Some of you have had the privilege and joy of experiencing the ministry of my dear friend Fr. Lister Tonge, who has visited St James on a number of occasions. Not only has he preached here, but he led a quite remarkable parish retreat 18 months ago that touched deeply the lives of those who were able to attend. Lister is my longest-standing ordained friend, from whom, over very nearly forty years, I have learned so much about life and about faith.

Lister retired from stipendiary ministry last Sunday, having been ordained for 45 years, and at the climax of his final sermon to his own congregation in his own cathedral, he said, “This business of the Christian faith is about how we learn to give ourselves away - because it is what God is and does.” And that is why our role is - always - to seek out lost sheep, and gentiles, and tax collectors - because this God is always telling us ‘to make room for one another’.

And sometimes, as Archbishop Tutu most certainly demonstrated, this requires us to proclaim the truth when others seek to bury it with falsehoods. Sometimes, we are called to model courage and integrity when it feels in short supply elsewhere.

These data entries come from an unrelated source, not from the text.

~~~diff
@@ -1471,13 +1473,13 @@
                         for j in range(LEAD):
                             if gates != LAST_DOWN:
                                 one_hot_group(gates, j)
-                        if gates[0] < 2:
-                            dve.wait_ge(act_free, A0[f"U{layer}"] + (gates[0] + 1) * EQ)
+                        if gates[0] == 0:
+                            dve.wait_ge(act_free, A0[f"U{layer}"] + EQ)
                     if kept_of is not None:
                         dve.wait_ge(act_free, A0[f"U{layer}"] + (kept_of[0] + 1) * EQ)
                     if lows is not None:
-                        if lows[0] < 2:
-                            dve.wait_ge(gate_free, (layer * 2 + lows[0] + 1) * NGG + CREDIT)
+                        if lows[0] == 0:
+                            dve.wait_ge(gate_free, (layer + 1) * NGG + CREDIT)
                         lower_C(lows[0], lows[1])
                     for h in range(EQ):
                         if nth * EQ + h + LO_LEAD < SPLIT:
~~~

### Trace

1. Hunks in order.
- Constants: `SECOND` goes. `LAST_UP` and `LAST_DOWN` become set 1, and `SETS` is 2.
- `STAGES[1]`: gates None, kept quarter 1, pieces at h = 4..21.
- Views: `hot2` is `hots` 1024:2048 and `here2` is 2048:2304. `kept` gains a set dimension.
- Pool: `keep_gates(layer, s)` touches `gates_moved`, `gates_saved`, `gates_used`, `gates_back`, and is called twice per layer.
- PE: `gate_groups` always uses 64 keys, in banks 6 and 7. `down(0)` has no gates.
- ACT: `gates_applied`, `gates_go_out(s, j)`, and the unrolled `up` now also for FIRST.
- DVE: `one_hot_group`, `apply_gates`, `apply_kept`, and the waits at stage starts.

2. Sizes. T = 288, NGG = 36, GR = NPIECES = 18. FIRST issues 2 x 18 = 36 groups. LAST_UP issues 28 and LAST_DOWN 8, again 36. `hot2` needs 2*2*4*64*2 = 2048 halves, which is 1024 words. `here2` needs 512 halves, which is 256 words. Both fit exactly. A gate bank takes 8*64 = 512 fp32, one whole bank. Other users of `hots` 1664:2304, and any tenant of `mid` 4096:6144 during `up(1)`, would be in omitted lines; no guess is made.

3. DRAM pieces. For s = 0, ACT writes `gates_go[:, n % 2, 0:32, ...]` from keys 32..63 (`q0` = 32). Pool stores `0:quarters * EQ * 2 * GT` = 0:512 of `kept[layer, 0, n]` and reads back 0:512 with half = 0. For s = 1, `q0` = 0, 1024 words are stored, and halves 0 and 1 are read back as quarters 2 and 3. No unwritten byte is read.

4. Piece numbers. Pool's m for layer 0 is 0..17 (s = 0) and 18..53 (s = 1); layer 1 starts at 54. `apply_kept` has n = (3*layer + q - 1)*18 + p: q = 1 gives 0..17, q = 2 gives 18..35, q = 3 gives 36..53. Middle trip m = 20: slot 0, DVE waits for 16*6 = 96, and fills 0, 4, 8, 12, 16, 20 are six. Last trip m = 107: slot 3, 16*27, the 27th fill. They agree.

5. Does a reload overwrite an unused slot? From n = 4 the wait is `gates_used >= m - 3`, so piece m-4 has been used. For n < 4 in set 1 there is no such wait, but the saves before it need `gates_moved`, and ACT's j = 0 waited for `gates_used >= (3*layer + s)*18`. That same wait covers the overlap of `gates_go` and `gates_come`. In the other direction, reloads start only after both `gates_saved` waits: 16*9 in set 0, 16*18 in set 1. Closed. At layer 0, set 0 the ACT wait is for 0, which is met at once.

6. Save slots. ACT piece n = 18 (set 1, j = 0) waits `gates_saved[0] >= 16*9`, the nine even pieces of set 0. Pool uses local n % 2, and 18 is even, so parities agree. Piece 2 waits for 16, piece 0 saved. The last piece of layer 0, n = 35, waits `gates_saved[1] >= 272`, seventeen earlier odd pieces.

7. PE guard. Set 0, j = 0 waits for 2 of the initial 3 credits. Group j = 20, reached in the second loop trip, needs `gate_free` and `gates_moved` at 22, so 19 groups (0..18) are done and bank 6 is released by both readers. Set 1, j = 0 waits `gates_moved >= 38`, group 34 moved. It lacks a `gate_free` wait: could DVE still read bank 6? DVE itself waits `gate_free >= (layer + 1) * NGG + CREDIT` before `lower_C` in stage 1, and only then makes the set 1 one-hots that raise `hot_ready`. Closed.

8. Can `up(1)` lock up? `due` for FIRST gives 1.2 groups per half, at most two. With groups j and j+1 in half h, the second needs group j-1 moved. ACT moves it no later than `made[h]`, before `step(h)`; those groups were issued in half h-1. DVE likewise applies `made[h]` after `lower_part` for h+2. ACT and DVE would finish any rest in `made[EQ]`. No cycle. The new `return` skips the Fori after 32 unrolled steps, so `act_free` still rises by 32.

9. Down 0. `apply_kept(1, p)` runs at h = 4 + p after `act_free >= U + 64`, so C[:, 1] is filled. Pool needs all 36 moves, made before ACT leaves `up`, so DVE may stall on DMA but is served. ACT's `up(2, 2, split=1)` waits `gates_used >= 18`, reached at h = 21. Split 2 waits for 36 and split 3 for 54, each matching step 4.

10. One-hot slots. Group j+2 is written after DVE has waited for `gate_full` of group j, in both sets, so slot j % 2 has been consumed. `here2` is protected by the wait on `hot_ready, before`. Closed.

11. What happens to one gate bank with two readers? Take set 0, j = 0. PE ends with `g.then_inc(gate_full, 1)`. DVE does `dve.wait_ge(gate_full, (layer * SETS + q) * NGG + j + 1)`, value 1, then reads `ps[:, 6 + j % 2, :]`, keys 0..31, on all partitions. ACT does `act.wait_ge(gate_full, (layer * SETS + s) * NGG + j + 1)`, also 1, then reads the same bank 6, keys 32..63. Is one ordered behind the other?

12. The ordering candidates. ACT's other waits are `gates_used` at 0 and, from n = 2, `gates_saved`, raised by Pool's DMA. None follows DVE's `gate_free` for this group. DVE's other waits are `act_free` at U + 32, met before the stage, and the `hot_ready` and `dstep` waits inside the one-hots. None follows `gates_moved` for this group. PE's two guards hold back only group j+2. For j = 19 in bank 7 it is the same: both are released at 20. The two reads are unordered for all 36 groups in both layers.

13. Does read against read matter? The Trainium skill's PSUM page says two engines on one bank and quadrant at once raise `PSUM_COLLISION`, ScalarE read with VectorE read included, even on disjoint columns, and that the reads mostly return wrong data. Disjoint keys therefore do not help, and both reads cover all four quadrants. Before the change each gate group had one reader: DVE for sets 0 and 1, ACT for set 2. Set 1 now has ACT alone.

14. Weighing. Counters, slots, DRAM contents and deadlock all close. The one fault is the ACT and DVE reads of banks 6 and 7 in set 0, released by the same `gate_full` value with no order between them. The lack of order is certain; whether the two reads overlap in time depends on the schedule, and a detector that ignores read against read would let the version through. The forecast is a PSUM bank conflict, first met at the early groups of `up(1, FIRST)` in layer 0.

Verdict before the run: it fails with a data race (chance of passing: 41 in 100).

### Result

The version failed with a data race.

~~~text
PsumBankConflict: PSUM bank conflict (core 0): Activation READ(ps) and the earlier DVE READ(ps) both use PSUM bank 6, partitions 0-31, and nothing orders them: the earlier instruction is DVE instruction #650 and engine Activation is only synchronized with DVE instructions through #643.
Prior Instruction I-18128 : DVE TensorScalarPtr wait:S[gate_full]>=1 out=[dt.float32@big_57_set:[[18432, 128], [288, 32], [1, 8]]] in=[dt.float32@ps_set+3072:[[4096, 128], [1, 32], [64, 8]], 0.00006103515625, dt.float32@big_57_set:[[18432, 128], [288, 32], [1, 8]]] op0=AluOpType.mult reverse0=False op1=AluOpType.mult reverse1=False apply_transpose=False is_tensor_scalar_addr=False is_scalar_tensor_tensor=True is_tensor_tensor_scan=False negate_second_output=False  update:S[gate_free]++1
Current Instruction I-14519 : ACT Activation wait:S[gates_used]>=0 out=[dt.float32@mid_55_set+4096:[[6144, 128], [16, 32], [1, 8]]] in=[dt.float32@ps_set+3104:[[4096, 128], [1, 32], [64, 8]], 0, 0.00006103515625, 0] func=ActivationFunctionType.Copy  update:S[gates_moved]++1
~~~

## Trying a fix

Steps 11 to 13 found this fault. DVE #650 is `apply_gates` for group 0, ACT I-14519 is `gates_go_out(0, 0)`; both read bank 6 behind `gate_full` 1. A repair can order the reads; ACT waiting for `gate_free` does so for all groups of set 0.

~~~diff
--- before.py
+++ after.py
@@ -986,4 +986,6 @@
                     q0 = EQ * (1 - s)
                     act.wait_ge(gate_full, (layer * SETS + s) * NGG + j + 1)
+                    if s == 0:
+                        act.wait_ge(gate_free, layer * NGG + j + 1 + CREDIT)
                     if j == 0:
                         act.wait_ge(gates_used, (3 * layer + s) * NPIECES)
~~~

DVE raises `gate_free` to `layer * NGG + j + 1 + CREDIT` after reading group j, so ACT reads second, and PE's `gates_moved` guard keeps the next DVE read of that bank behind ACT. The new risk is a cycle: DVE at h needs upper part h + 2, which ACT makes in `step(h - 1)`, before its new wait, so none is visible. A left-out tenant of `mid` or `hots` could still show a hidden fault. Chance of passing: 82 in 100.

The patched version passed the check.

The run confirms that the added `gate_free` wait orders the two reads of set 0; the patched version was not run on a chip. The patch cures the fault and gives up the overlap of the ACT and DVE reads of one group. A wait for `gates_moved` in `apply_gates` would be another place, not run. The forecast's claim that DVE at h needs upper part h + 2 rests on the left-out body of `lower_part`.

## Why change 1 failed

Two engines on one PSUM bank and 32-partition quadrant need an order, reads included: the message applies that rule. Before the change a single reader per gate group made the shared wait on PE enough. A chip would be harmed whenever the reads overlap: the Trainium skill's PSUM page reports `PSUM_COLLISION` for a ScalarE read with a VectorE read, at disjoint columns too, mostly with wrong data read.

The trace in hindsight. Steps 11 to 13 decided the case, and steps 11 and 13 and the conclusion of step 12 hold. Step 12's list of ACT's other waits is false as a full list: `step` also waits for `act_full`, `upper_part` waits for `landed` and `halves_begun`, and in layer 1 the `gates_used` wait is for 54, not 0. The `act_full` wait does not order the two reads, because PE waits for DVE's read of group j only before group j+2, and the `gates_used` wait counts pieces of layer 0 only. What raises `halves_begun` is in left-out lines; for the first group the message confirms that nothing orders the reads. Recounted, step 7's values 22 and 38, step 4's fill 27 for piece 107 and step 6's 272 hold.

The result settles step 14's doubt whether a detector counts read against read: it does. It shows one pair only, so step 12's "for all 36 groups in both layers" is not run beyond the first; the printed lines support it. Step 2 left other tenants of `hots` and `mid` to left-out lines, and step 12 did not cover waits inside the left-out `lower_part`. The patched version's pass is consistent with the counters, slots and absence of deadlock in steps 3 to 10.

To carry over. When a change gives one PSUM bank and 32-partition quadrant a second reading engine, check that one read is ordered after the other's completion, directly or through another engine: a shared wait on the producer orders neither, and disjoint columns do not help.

Because one Friday some 2000 years ago, another leader not known for his courage or integrity asked the terrible question, “What is truth?” And in the strange twilight of the darkened sun that afternoon, a Lamb without blemish was slaughtered out of love for each family, out of love for each household of the entire world. And our role - the role of those who now constitute the Body of Christ - our role is to help the world discover the unyielding truth of God’s love.

For this is the love that looks oppression and slavery in the eye and will not back down. This is the love that is the truth personified. This is the love that does not, will not, cannot lie. This is the love that calls us to stand with it, and from generation to generation for as long as it is necessary, this is the love that will keep singing the old song to new tyrants, calling us to join in the chorus and cry out, “Let my people go”.